The entries below contain a stretch that opens with the line containing "The forecast's parts" and closes with the line containing "### Why the prediction was wrong"; set down that stretch exactly, both ends included, and nothing else.

======== RECORD EXCERPTS ========

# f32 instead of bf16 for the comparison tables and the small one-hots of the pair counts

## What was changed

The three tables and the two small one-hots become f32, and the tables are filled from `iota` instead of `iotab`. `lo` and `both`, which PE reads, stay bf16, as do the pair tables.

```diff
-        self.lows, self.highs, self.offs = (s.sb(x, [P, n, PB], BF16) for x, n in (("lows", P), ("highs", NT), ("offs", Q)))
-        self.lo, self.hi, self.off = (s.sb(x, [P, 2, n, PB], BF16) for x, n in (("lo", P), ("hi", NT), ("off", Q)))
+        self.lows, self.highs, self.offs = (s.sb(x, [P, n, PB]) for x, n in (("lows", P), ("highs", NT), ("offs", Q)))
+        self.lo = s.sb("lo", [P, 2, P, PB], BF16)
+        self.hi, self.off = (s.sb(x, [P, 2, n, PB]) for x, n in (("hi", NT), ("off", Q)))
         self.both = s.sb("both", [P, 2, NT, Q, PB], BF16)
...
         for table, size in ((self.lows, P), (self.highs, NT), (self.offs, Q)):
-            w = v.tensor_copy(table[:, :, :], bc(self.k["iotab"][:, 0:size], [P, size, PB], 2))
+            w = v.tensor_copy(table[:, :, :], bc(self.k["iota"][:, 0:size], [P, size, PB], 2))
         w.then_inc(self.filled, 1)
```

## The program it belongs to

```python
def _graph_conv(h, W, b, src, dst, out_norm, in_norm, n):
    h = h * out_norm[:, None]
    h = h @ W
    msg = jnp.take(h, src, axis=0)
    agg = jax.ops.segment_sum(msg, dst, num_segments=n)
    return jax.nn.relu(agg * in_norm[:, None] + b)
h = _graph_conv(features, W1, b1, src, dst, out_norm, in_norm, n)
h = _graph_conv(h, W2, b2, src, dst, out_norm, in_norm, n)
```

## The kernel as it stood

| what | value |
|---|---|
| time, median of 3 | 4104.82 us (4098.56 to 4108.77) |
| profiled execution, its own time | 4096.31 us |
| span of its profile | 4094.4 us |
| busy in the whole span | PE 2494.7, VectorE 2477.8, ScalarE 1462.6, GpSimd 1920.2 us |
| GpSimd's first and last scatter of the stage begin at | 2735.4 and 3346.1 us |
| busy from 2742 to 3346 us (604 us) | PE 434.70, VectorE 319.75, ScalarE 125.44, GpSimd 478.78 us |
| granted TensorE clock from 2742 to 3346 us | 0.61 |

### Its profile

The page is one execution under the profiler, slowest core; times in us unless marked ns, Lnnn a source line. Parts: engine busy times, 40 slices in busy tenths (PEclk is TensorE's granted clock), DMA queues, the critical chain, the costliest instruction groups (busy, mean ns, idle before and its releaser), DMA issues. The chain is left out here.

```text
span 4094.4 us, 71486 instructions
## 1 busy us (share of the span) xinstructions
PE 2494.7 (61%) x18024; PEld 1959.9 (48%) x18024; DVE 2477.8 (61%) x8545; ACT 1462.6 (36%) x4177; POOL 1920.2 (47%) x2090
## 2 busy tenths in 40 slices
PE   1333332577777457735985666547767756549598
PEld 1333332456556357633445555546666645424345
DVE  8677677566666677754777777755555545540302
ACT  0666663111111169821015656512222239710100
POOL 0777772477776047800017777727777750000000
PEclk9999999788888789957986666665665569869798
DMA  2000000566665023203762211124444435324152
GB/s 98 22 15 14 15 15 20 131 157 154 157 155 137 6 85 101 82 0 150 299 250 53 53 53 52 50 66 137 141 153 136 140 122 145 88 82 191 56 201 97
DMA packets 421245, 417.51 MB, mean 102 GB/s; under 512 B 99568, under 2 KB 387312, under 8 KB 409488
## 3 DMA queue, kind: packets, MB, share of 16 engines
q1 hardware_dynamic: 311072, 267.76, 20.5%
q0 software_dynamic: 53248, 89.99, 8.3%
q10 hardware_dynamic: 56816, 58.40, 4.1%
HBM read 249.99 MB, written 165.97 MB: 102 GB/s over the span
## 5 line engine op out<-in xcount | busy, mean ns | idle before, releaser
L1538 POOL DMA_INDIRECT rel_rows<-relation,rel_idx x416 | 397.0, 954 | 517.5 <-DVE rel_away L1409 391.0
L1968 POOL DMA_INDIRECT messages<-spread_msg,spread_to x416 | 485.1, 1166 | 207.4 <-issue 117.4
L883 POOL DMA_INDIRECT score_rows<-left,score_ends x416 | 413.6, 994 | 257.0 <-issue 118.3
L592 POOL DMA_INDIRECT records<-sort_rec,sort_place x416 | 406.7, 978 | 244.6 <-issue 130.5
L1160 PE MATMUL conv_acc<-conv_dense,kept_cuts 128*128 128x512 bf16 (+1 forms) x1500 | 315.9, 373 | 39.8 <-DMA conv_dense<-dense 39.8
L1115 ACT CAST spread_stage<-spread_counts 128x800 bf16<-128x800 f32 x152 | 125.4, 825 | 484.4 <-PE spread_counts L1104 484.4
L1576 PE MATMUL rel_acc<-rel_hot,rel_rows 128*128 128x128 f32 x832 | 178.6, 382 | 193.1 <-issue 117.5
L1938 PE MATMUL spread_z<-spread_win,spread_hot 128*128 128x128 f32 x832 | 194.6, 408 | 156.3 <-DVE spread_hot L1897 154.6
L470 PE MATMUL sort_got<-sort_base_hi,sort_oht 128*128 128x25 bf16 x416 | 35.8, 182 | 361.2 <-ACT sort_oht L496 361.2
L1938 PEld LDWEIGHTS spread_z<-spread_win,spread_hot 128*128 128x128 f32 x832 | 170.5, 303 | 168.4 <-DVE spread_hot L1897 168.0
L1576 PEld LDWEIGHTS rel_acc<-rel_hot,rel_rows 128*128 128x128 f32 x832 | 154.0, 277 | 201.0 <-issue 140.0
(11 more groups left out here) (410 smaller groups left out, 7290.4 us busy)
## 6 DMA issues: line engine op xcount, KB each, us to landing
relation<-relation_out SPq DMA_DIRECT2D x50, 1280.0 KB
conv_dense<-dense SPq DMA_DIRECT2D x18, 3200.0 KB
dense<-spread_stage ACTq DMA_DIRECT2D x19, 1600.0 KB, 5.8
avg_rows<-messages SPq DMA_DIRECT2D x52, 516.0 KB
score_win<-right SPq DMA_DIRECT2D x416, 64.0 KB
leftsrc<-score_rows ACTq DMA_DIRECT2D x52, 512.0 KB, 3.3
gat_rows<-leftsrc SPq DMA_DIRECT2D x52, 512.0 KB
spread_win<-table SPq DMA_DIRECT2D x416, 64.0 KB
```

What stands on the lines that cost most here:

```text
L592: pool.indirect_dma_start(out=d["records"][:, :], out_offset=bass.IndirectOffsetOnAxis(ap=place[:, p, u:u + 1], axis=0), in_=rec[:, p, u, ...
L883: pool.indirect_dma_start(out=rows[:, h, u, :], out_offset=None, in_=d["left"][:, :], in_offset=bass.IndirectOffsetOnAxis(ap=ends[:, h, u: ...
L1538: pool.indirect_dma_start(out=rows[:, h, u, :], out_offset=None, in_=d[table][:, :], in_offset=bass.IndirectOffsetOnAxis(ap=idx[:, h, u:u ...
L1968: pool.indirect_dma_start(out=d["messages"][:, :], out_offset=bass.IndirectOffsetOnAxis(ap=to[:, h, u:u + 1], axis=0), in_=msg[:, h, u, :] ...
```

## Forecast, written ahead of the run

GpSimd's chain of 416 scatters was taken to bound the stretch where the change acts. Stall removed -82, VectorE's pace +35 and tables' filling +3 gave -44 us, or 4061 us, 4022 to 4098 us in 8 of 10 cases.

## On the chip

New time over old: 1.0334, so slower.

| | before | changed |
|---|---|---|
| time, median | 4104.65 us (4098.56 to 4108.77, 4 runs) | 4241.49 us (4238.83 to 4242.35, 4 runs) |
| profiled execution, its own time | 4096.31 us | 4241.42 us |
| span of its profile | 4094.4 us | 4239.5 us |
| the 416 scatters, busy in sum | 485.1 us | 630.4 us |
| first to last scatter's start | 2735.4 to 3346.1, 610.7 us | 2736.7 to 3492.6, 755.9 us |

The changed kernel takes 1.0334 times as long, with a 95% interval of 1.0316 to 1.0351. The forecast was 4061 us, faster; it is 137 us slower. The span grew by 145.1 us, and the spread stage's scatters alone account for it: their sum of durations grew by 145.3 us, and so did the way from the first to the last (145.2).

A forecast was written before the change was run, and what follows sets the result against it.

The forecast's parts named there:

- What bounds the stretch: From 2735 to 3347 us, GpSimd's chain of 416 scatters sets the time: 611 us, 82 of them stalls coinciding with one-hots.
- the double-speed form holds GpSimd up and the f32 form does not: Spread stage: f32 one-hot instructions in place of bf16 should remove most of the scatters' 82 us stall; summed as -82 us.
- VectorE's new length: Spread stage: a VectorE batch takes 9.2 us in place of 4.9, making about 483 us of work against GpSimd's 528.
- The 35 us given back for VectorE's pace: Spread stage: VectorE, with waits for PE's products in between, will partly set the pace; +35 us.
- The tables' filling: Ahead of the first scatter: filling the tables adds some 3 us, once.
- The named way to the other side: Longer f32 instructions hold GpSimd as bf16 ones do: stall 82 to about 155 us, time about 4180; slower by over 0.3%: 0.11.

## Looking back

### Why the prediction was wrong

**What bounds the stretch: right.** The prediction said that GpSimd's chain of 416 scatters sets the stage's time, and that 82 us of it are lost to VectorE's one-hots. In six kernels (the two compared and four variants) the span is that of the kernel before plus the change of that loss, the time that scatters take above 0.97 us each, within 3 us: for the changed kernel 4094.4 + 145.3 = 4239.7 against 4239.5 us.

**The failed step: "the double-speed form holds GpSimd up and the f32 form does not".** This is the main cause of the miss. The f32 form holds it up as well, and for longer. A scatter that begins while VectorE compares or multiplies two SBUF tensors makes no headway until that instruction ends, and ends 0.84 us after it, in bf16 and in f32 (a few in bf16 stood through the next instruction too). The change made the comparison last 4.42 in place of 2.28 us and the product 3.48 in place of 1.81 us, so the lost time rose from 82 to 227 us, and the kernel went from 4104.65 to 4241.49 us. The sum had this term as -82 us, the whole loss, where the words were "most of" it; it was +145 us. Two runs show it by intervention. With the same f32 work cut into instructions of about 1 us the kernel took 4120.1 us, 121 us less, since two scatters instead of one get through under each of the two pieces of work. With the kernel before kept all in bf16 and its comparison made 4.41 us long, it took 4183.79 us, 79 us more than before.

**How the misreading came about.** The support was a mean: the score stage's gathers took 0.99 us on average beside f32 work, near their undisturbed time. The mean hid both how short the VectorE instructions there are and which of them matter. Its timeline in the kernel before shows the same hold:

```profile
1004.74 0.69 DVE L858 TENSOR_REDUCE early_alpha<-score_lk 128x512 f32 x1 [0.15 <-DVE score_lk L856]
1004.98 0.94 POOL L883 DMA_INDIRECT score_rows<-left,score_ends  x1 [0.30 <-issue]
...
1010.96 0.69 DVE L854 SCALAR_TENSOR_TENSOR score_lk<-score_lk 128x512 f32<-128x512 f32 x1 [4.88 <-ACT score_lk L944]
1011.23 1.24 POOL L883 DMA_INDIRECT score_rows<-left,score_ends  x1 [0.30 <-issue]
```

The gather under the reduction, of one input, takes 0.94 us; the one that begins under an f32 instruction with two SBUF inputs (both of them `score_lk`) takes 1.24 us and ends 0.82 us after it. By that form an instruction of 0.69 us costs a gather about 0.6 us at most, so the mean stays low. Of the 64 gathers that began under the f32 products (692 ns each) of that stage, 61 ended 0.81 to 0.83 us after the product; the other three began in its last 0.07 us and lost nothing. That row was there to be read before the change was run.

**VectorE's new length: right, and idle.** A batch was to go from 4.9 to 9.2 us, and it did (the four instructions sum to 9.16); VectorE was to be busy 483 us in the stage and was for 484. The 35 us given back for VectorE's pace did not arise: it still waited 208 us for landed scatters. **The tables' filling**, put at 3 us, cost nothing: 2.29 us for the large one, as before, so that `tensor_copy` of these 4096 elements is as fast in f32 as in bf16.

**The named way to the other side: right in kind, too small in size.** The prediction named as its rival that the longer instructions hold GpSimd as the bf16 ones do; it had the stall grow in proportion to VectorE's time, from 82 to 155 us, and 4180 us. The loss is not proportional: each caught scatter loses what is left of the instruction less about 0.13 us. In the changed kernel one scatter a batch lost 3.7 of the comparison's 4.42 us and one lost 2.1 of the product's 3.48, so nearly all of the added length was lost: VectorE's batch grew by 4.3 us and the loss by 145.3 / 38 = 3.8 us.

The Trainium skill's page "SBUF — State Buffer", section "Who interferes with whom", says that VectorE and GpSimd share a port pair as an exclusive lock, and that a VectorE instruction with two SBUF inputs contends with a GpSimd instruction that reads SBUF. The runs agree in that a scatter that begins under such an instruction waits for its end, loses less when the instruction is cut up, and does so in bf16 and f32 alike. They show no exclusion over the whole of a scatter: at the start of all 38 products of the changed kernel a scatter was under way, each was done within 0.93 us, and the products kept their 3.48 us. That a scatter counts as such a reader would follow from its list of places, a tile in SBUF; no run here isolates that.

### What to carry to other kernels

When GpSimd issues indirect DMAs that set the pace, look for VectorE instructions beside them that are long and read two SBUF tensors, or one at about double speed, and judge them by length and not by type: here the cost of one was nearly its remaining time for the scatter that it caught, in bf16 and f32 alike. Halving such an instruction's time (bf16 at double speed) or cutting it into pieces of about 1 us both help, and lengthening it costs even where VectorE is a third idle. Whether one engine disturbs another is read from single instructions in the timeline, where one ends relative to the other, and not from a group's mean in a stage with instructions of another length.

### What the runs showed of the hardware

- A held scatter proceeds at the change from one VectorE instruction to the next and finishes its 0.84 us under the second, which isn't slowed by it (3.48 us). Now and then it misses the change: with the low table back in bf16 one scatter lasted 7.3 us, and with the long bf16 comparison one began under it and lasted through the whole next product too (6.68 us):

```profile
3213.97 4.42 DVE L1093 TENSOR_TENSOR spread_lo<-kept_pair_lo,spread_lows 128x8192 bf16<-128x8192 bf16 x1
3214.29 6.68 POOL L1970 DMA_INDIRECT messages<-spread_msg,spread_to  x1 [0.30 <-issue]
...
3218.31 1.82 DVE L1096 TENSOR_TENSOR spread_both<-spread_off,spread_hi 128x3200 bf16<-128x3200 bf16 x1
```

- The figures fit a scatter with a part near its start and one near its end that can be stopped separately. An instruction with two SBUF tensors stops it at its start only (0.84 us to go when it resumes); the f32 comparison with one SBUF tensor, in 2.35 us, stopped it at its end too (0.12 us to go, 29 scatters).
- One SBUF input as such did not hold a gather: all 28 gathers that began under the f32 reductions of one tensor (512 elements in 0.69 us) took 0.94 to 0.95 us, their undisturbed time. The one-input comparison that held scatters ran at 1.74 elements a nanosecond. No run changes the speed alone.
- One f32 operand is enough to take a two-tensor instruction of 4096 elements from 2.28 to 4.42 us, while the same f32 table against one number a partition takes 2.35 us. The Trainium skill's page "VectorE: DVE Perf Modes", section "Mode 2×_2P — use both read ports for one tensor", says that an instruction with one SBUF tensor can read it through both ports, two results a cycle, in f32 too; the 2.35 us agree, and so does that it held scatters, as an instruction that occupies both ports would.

========

- **RESPONSE TO THIS EXERCISE**:
The forecast's parts named there:

- What bounds the stretch: From 2735 to 3347 us, GpSimd's chain of 416 scatters sets the time: 611 us, 82 of them stalls coinciding with one-hots.
- the double-speed form holds GpSimd up and the f32 form does not: Spread stage: f32 one-hot instructions in place of bf16 should remove most of the scatters' 82 us stall; summed as -82 us.
- VectorE's new length: Spread stage: a VectorE batch takes 9.2 us in place of 4.9, making about 483 us of work against GpSimd's 528.
- The 35 us given back for VectorE's pace: Spread stage: VectorE, with waits for PE's products in between, will partly set the pace; +35 us.
- The tables' filling: Ahead of the first scatter: filling the tables adds some 3 us, once.
- The named way to the other side: Longer f32 instructions hold GpSimd as bf16 ones do: stall 82 to about 155 us, time about 4180; slower by over 0.3%: 0.11.

## Looking back

### Why the prediction was wrong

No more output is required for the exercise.